BaseWorkload is an embedded struct that provides default implementations for optional interface methods. Concrete workloads embed BaseWorkload and override only the methods they need — idiomatic Go composition over inheritance.

BaseWorkload also stores SSH credential fields and exposes a BuildCloudConfig(opts) helper method that injects SSH user/password/keys into the cloud-init output. Workload subclasses call w.BuildCloudConfig(opts) instead of cloudinit.BuildCloudConfig(opts) directly, keeping SSH injection as a single cross-cutting concern on the base struct. BaseWorkload also stores a ParamSchema and provides GetParam(key) for schema-driven param lookup — it returns the user's override from Config.Params if set, otherwise the schema default.

Workload Comparison

Workload VM Count Data Volume K8s Service Packages Workload Tool
CPU N (configurable) No No stress-ng stress-ng --cpu 0 --cpu-load 100 --cpu-method all (defaults; tunable via params)
Memory N (configurable) No No stress-ng stress-ng --vm 1 --vm-bytes 80% --vm-method all (defaults; tunable via params)
Disk N (configurable) Yes (/mnt/data) No fio Mixed R/W + sequential write profiles (defaults; tunable via params)
Database N (configurable) Yes (/var/lib/pgsql/data) No postgresql-server pgbench -c 10 -j 2 -T 300 loop (defaults; tunable via params)
Network N × 2 (server + client) No Yes — virtwork-iperf3-server :5201 iperf3 iperf3 -s / iperf3 -c ... -P 4 -t 60 --bidir (defaults; tunable via params)
TPS N × 2 (server + client) No Yes — virtwork-tps-server :12865 / :12866 / :8080 netperf, python3 netperf -t TCP_RR + curl HTTP file fetch loop
Chaos-disk N (configurable) Yes (/mnt/data) No (golden image: fallocate, dd) Fill to target percent, sleep, release, repeat
Chaos-network N (configurable) No No iproute-tc (+ sch_netem kernel module) tc qdisc add ... netem delay 100ms loss 5%
Chaos-process N (configurable) No No procps-ng Random kill -SIGTERM <pid> of non-essential processes every 30s

Resource Tracking and Cleanup

All created resources are labeled with app.kubernetes.io/managed-by: virtwork and virtwork/run-id: <uuid>. Cleanup queries by label selector — no state file needed. This is resilient to crashes (works even if the tool terminated mid-creation).
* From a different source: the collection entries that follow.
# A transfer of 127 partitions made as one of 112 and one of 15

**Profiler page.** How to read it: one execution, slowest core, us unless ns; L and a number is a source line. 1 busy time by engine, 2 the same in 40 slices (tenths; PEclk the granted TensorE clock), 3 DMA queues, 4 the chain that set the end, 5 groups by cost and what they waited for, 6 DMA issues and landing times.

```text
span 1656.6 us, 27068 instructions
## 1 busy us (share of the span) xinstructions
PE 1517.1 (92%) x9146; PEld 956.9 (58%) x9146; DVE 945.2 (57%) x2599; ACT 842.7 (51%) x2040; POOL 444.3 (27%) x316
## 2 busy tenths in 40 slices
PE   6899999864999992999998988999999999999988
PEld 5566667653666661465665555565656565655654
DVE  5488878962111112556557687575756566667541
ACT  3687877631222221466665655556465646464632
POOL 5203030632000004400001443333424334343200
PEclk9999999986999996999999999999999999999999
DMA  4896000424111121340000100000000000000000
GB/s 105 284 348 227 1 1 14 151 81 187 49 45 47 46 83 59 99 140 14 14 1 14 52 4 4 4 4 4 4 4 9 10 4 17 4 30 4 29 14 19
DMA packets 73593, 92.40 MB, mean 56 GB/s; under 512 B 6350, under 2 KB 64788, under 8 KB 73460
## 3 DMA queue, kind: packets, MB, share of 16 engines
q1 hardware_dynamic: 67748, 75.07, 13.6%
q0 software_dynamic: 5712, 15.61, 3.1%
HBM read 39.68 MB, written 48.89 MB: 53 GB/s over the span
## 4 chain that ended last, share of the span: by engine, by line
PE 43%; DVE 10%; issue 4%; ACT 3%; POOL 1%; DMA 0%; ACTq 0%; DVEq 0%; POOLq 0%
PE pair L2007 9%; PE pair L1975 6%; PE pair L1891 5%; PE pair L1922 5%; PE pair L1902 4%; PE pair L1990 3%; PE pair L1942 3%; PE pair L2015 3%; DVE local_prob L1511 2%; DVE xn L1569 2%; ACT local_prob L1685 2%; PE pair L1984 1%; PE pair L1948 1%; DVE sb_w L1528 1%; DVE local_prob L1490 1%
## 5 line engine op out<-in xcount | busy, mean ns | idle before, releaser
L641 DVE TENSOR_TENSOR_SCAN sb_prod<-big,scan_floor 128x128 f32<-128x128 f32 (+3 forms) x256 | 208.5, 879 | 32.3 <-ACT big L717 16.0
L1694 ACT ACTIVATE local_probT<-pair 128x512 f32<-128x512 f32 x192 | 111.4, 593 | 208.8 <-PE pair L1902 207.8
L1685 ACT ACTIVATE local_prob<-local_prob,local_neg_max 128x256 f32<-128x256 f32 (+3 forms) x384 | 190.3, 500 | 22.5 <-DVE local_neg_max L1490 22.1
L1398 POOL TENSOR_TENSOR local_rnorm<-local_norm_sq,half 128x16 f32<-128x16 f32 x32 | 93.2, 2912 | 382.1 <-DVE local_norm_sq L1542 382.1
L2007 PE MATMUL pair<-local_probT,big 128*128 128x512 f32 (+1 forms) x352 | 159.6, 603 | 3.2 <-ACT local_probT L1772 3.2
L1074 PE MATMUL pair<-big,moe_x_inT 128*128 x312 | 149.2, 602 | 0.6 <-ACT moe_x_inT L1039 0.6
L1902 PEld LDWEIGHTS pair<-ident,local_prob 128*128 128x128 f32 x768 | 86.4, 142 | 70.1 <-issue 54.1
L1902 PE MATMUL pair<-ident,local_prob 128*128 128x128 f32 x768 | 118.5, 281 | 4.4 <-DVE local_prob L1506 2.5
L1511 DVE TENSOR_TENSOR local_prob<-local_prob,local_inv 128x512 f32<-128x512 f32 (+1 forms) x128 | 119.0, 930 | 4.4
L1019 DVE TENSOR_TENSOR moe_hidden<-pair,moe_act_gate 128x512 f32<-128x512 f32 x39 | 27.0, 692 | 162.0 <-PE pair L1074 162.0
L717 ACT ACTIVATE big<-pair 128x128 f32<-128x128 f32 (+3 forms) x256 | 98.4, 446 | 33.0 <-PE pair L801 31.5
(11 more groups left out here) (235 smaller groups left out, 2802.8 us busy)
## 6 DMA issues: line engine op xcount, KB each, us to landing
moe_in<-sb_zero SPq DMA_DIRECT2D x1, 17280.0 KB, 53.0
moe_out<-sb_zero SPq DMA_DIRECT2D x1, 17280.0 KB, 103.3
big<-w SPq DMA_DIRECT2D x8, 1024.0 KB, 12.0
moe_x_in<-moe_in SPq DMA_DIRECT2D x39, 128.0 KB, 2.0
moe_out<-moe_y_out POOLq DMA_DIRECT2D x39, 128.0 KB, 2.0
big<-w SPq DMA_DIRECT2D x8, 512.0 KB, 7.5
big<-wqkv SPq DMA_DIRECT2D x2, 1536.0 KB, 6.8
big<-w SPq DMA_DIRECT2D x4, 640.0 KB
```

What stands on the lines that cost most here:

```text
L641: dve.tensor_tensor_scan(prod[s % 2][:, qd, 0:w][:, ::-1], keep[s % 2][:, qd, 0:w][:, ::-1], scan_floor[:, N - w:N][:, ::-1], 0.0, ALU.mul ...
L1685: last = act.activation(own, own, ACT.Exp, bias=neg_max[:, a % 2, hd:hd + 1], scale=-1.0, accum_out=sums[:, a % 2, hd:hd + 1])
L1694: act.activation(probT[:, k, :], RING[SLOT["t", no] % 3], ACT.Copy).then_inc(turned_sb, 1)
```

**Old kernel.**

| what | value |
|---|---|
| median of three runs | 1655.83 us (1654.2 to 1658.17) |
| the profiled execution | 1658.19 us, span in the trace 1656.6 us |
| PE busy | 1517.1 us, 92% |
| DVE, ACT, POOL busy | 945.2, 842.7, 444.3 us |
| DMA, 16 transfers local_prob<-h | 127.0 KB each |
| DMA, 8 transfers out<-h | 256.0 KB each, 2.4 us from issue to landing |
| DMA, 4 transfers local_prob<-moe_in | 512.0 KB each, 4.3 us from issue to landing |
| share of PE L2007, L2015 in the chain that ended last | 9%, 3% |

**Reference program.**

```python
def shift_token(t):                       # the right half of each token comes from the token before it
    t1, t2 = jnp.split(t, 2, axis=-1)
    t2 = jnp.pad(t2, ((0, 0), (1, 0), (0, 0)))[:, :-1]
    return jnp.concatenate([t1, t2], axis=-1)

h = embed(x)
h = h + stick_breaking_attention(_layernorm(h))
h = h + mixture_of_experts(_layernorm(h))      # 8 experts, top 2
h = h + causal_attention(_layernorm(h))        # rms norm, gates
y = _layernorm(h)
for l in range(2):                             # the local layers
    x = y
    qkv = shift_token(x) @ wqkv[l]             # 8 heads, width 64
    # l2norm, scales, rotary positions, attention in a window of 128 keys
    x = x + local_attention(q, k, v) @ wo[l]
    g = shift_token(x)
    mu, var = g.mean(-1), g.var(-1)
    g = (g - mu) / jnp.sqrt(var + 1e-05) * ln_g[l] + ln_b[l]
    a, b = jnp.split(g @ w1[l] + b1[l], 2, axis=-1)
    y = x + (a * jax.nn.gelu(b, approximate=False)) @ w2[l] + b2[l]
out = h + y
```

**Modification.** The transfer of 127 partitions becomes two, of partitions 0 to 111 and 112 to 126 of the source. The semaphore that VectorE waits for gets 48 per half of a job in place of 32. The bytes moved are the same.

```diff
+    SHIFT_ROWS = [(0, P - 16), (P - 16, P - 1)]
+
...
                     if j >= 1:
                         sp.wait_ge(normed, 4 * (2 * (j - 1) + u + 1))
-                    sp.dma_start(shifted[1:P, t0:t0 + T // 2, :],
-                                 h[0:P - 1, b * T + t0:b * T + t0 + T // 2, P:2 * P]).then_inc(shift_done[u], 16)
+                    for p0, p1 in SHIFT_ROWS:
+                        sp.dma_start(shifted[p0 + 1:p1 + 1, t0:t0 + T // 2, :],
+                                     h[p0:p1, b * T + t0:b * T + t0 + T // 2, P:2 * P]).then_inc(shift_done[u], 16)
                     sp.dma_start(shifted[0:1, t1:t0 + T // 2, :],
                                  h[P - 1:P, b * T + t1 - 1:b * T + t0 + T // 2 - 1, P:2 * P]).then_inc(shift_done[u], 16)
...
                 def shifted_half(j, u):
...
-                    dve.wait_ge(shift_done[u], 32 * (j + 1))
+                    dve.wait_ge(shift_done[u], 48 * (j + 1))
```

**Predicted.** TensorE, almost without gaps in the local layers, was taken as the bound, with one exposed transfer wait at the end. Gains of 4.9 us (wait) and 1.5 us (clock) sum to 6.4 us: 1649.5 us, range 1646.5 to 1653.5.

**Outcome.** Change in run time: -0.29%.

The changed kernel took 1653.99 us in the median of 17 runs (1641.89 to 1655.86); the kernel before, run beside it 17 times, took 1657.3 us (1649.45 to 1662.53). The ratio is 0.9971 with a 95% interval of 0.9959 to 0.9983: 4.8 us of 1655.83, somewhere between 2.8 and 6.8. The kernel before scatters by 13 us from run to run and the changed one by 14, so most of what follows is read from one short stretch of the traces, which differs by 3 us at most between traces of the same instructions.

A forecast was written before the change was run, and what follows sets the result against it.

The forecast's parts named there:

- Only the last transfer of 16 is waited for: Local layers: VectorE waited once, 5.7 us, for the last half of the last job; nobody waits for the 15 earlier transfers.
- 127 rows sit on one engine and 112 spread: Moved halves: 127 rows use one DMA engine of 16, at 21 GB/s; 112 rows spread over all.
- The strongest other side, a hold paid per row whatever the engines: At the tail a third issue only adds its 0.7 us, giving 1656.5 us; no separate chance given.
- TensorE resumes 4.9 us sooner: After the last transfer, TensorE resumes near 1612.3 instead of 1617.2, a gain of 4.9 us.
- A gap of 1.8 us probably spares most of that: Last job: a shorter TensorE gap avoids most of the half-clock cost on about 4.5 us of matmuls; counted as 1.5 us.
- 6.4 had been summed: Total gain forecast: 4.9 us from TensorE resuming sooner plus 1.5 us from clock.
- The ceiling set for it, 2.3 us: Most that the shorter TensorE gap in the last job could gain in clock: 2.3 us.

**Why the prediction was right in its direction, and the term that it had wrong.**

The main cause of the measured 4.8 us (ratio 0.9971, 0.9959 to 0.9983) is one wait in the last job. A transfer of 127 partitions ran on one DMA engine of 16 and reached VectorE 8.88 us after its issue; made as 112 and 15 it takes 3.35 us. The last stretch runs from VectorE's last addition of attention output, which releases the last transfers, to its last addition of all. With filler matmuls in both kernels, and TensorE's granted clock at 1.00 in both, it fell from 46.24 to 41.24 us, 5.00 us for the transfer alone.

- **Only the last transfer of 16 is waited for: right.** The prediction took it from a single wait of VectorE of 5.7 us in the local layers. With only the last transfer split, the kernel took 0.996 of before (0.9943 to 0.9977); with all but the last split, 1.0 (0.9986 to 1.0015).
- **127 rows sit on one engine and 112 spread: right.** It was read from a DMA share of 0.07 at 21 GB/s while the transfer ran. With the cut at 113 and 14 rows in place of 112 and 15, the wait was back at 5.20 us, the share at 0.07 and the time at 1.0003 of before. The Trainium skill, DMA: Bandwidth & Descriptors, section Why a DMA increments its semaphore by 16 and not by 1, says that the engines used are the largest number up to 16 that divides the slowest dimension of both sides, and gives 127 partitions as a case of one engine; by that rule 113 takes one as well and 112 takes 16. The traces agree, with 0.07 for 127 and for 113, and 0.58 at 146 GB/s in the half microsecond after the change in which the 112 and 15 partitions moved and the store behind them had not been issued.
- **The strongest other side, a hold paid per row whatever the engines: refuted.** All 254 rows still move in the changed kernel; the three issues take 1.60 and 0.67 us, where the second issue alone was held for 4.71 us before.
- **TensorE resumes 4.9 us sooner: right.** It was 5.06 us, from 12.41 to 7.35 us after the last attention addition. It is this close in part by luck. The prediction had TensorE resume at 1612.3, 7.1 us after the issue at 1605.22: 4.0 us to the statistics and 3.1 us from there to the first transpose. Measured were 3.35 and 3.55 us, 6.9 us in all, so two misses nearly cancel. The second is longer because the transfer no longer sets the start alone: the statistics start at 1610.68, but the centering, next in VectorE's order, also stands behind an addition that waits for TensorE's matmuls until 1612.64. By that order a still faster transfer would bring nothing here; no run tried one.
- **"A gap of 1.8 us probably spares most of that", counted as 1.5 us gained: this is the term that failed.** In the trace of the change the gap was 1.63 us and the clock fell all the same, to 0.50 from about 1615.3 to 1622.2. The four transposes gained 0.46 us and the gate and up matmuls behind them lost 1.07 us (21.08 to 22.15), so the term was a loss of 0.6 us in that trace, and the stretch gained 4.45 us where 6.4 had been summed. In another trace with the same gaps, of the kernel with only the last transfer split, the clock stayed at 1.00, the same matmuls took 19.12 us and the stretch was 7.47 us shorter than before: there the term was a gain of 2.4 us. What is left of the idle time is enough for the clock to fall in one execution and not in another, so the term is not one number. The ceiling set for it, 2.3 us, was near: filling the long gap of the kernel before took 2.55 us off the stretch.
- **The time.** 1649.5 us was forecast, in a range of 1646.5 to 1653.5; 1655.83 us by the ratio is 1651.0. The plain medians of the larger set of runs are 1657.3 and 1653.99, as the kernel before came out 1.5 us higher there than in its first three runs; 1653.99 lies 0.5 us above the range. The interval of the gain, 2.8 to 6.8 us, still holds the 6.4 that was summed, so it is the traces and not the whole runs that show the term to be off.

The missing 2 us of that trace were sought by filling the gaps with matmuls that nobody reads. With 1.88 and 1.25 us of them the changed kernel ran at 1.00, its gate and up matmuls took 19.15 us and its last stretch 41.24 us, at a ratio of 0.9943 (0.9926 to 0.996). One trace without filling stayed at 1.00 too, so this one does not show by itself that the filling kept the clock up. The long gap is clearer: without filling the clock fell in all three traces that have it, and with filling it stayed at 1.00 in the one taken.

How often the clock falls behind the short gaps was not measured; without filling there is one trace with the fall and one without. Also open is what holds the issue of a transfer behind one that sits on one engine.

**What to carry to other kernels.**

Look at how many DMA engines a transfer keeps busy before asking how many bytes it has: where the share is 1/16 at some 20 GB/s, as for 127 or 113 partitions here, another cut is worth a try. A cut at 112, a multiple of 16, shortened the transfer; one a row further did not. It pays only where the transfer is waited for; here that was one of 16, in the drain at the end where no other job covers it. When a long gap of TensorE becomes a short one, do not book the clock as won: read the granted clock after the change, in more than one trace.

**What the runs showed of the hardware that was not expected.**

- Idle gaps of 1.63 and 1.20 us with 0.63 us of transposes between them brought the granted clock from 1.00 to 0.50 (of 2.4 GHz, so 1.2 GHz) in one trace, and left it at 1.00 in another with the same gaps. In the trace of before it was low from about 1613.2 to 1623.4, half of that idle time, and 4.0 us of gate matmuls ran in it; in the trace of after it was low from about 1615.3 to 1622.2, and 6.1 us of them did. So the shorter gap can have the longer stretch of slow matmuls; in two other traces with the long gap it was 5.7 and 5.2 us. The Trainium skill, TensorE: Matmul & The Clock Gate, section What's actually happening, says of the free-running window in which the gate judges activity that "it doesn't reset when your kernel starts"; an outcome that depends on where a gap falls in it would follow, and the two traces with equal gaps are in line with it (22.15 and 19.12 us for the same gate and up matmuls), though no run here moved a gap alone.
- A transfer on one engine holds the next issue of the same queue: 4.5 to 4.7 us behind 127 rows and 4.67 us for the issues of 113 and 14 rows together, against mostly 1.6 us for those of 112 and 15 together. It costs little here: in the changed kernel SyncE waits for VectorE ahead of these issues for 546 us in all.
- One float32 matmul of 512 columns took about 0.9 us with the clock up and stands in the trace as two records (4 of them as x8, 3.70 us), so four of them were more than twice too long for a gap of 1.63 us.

Each virtwork run generates a UUID applied as the virtwork/run-id label to all resources it creates. During cleanup, these labels enable:

  • Targeted cleanup: virtwork cleanup --run-id <uuid> deletes only resources from that specific run
  • Cleanup-all: virtwork cleanup (no UUID) deletes all managed resources and collects unique run IDs from the resources into a JSON array for audit linking
flowchart LR
    subgraph "Create (with run UUID)"
        VM1["VM: virtwork-cpu-0\nlabels: managed-by=virtwork\nvirtwork/run-id=abc123"]
        VM2["VM: virtwork-disk-0\nlabels: managed-by=virtwork\nvirtwork/run-id=abc123"]
        SVC["Service: virtwork-iperf3-server\nlabels: managed-by=virtwork\nvirtwork/run-id=abc123"]
        SEC["Secret: virtwork-cpu-0-cloudinit\nlabels: managed-by=virtwork\nvirtwork/run-id=abc123"]
        NS["Namespace: virtwork"]
    end

    subgraph "Cleanup Query"
        SEL["client.MatchingLabels\nmanaged-by=virtwork\n(+ optional run-id filter)"]
    end

    subgraph "Delete + Audit"
        DEL["client.Delete each matched resource\nerrors logged, not fatal\ncollect unique run IDs"]
    end

    SEL --> VM1
    SEL --> VM2
    SEL --> SVC
    SEL --> SEC
    DEL --> NS
Loading

SSH Credential Flow

SSH credentials are a cross-cutting concern that flows through every layer:

flowchart LR
    CLI["CLI flags\n--ssh-user, --ssh-password\n--ssh-key, --ssh-key-file"]
    ENV["Env vars\nVIRTWORK_SSH_USER\nVIRTWORK_SSH_PASSWORD\nVIRTWORK_SSH_AUTHORIZED_KEYS"]
    YAML["Config YAML\nssh_user, ssh_password\nssh_authorized_keys"]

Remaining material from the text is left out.